Anthropic estimates functionally 100% of code at the company is AI-generated. Boris Churny, who leads the Claude Code project, has not personally written code in months.

Cursor: over $500 million ARR with a few dozen employees. Roughly $3.5 million revenue per employee, against a SaaS average of $600,000.

5. The Five Levels of Vibe Coding

Dan Shapiro’s framework gives honest language:

Level 0 — Spicy Autocomplete. AI suggests the next line. Human writes the code.

Level 1 — Coding Intern. AI handles discrete, well-scoped tasks. Human reviews everything.

Level 2 — Junior Developer. AI handles multi-file changes. 90% of developers who call themselves “AI native” operate here.

Level 3 — Developer as Manager. Human directs AI and reviews at the feature or PR level. Most developers top out here because of the psychological difficulty of letting go.
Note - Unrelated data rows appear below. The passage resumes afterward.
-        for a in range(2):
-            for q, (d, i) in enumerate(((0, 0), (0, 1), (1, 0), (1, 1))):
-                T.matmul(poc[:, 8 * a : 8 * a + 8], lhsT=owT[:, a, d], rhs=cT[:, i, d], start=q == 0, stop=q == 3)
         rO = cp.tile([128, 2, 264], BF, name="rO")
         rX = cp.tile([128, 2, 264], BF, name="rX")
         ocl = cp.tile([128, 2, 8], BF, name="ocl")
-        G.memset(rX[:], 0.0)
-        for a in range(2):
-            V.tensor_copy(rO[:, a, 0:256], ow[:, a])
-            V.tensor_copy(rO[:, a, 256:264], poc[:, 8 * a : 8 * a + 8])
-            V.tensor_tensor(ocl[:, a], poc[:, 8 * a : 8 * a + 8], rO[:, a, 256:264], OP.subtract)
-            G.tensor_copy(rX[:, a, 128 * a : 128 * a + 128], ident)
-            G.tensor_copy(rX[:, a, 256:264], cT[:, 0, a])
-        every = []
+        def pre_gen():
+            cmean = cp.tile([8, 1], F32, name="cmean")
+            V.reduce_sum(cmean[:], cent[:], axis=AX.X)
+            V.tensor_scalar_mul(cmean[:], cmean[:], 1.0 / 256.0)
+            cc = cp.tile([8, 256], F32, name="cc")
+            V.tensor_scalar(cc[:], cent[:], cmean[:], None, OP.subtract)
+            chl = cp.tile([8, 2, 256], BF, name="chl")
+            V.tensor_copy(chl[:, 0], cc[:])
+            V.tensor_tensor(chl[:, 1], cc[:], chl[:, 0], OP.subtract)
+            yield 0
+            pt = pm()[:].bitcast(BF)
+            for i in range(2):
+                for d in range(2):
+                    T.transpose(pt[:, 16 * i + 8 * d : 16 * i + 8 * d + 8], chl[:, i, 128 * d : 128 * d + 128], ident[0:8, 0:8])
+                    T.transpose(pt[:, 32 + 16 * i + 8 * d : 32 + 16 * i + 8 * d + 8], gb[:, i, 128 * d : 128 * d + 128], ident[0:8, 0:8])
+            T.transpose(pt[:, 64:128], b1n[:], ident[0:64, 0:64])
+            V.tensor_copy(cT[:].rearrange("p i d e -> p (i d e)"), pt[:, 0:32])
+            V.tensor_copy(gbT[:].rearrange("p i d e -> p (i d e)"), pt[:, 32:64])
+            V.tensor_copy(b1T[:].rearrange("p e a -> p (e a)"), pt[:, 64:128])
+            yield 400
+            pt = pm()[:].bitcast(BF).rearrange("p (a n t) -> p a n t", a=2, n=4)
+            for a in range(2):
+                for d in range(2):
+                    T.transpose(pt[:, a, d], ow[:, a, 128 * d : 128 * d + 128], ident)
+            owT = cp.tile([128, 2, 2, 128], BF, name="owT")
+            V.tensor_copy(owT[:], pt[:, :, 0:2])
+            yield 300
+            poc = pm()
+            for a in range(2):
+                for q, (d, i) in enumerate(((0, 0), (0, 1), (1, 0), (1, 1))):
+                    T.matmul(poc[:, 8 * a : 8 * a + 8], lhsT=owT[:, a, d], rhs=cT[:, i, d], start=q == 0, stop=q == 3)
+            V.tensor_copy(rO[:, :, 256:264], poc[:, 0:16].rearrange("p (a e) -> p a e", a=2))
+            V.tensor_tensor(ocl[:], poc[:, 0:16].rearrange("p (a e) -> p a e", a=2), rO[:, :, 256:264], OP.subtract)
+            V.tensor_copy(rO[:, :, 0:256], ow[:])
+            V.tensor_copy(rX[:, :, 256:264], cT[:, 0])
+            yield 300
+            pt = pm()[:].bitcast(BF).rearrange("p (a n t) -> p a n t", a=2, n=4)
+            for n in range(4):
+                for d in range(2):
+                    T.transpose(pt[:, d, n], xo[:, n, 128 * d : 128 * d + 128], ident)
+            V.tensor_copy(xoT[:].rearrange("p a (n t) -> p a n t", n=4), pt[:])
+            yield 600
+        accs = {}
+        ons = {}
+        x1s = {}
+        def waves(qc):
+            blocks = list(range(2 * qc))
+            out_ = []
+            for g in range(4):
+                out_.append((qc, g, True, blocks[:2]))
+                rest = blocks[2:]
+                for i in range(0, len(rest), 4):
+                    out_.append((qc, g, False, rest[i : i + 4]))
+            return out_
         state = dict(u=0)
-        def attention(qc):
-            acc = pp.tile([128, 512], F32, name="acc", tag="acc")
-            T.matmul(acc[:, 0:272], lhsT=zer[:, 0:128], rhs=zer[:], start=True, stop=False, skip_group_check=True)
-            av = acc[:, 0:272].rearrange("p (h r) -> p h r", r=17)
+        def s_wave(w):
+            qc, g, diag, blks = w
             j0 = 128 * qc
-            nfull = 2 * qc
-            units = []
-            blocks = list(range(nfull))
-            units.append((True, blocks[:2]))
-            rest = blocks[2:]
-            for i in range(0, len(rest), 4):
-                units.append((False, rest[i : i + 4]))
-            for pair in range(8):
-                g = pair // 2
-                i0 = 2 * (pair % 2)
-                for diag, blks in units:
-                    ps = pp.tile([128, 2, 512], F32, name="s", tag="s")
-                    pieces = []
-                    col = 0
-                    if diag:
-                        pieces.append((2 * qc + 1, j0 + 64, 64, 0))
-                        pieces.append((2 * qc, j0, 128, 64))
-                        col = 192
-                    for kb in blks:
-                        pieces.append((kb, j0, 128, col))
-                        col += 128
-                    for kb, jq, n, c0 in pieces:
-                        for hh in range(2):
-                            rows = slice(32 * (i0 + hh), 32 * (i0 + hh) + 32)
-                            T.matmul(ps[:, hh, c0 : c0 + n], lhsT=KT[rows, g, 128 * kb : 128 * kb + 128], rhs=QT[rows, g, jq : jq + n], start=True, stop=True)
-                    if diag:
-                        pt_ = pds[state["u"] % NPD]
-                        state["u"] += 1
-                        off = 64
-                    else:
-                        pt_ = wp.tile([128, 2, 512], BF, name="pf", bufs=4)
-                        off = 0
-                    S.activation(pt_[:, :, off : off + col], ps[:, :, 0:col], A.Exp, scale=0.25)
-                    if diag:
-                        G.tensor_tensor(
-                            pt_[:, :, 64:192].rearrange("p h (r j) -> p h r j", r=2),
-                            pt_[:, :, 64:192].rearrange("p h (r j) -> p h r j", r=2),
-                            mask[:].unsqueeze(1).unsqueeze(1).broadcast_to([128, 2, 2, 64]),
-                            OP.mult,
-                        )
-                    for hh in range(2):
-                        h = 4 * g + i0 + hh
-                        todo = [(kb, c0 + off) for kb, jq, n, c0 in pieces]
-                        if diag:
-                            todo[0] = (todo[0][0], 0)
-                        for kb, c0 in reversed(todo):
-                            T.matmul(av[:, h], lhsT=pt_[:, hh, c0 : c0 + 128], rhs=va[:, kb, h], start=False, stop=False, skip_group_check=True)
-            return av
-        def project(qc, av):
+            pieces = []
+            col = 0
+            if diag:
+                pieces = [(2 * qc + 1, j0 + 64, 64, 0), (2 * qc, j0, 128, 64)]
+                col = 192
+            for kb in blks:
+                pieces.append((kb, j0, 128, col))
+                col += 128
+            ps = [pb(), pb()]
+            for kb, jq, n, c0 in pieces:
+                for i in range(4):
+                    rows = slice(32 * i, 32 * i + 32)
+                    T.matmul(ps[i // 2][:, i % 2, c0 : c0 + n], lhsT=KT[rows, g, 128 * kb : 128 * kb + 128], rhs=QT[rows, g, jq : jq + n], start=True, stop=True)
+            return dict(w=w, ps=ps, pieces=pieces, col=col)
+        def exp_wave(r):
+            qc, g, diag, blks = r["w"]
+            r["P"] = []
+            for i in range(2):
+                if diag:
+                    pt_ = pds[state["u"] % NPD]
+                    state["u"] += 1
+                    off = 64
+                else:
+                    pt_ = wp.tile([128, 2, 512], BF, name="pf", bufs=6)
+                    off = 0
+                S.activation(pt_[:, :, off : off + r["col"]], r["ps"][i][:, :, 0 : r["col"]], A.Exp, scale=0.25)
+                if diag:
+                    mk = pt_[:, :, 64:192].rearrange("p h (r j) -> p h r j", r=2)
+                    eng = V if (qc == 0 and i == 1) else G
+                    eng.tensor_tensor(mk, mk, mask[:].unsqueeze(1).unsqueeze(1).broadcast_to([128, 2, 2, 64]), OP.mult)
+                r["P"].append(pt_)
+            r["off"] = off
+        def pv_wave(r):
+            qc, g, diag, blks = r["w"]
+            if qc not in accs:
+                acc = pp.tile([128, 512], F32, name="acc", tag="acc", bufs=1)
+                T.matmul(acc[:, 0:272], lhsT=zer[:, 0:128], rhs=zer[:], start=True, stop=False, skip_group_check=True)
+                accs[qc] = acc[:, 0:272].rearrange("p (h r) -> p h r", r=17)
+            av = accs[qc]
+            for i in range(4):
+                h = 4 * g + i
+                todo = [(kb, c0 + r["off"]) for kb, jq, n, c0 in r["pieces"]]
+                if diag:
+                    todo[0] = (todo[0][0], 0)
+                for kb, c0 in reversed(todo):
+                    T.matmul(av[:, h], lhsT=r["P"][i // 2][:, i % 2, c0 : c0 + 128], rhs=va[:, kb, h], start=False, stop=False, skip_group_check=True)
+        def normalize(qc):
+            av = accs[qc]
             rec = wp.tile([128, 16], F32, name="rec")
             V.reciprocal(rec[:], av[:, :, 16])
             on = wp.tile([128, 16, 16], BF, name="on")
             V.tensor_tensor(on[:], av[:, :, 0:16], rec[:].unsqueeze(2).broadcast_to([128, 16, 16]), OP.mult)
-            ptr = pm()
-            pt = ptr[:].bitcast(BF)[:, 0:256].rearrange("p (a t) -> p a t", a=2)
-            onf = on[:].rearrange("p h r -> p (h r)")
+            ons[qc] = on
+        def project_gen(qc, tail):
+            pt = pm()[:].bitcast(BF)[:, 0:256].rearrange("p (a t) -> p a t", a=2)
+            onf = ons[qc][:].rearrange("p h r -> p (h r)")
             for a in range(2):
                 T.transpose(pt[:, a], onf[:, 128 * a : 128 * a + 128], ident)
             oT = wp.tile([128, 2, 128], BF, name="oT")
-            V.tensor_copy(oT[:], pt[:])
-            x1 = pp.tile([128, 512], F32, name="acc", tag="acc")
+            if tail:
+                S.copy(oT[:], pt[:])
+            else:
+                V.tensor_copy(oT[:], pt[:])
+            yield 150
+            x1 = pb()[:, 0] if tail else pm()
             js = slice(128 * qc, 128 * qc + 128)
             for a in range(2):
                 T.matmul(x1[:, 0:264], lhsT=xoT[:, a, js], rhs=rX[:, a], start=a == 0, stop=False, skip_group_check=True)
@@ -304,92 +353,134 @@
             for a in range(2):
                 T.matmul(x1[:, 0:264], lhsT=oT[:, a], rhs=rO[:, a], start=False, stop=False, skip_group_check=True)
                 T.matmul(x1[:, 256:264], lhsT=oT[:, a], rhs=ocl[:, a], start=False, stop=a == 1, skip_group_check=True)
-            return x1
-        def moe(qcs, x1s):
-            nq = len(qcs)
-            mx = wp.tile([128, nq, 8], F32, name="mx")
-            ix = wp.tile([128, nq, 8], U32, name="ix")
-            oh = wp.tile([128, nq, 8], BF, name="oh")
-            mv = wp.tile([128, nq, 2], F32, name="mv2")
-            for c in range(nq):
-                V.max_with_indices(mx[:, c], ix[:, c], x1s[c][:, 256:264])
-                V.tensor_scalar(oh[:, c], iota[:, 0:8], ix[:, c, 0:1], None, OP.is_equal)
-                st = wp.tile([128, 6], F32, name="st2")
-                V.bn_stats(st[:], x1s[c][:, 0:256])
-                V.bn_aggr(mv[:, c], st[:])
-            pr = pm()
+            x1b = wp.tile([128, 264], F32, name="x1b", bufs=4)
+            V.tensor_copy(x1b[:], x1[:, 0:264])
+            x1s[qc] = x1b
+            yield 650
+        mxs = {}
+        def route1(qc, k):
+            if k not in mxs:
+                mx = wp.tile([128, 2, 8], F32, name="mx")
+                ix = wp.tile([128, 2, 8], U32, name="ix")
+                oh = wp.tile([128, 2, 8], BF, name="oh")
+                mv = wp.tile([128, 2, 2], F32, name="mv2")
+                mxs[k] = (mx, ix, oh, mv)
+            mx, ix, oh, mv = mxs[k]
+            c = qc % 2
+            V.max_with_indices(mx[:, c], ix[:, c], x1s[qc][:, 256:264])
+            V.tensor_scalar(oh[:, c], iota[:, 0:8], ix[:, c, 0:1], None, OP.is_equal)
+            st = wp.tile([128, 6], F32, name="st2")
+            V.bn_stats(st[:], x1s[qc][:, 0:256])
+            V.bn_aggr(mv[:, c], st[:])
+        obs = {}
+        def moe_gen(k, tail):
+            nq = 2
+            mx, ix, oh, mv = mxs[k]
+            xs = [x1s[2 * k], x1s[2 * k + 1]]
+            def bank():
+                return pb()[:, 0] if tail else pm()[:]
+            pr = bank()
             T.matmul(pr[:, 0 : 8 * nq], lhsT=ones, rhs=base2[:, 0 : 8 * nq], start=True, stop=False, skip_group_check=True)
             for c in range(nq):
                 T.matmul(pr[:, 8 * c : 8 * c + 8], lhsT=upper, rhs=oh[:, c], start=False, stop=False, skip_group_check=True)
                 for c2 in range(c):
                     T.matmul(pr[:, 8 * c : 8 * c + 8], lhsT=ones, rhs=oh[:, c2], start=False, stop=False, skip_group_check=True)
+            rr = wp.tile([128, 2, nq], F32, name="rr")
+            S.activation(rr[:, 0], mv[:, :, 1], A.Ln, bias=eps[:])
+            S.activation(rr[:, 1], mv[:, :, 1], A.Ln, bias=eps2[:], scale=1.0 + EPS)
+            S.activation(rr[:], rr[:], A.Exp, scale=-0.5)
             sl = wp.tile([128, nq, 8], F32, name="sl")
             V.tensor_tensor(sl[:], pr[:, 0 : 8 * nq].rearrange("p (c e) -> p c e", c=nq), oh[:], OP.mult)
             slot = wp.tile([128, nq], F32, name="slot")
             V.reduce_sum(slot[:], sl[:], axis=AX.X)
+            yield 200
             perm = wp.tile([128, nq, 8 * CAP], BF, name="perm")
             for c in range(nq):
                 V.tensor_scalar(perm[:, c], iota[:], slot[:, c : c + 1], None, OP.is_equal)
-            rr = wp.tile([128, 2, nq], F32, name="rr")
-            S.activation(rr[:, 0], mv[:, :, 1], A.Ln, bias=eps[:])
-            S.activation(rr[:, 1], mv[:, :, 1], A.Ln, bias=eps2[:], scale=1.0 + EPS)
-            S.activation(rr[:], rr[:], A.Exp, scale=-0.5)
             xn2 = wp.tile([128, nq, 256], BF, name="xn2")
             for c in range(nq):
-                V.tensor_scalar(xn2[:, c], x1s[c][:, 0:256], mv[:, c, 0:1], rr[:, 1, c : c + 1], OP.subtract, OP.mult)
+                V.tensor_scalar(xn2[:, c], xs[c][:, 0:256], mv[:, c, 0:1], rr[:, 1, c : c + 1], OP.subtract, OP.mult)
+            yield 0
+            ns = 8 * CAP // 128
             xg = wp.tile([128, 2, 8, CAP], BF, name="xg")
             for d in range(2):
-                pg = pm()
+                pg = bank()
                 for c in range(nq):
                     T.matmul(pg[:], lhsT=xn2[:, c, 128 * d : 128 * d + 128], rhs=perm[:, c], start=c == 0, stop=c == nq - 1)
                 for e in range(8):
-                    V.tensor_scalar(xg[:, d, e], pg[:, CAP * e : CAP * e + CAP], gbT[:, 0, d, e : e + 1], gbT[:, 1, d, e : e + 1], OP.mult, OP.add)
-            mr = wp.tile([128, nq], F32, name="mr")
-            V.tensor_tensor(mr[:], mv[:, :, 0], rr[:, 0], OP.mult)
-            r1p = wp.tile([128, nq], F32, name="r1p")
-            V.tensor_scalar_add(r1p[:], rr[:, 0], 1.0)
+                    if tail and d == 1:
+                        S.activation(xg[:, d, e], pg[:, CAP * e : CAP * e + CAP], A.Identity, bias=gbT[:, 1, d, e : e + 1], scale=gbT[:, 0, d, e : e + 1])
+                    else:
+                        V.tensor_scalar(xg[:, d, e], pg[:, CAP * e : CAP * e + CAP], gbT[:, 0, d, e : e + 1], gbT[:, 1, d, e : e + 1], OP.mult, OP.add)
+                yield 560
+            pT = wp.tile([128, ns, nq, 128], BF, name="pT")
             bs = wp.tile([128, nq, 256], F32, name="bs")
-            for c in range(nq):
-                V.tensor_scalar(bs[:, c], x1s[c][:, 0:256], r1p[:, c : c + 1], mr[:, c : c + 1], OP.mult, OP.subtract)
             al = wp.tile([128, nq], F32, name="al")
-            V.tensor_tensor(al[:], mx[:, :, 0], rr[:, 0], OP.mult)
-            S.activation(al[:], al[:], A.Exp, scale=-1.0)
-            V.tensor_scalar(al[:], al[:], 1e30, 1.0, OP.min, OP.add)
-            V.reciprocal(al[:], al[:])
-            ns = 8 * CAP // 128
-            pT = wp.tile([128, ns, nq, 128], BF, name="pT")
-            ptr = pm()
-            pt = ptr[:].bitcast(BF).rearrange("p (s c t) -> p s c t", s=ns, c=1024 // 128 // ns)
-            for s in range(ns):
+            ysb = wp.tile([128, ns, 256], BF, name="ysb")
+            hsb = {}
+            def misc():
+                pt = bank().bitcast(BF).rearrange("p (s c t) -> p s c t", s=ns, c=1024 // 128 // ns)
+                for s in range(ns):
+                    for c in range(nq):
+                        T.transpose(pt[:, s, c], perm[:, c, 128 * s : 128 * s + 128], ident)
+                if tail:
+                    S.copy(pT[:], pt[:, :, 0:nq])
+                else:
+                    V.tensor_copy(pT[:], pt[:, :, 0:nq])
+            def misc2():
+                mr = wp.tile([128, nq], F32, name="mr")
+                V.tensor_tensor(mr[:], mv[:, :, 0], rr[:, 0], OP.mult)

Level 4 — Developer as Product Manager. Human writes a specification, returns hours later to check tests.

Level 5 — Dark Factory. Specs in, working software out.

6. The Brownfield Trap

Everything above assumes greenfield development. Most enterprise software is not greenfield. You cannot dark-factory your way through a legacy system. The specification for that system does not exist.

The migration path:

Use AI at Level 2-3 to accelerate existing work. Expect the J-curve dip.
Use AI to document what systems actually do.
Redesign CI/CD pipelines for AI-generated code at volume.
Shift new development to Level 4-5 patterns while maintaining legacy in parallel.

That path takes time. Anyone telling you otherwise is selling you something.

7. What We Did About It

The bottleneck is not the model, it is the specification.

We invested in three things: domain models as executable specifications, scenario-based testing as holdout sets (directly inspired by StrongDM), and specification quality as the primary metric.

The uncomfortable truth: most of our specifications were not good enough. They contained gaps that a human reader would fill with judgement. Machines do not have that layer. They build exactly what you describe.

8. The Uncomfortable Conclusion

The dark factory is real. StrongDM ships production software built entirely by agents. And most organisations are stuck at Level 2, getting measurably slower with AI tools they believe are making them faster.

The gap is not a technology gap. It is a people gap, a culture gap, an organisational gap. The machines have stripped away the camouflage. We are about to find out how good we actually are.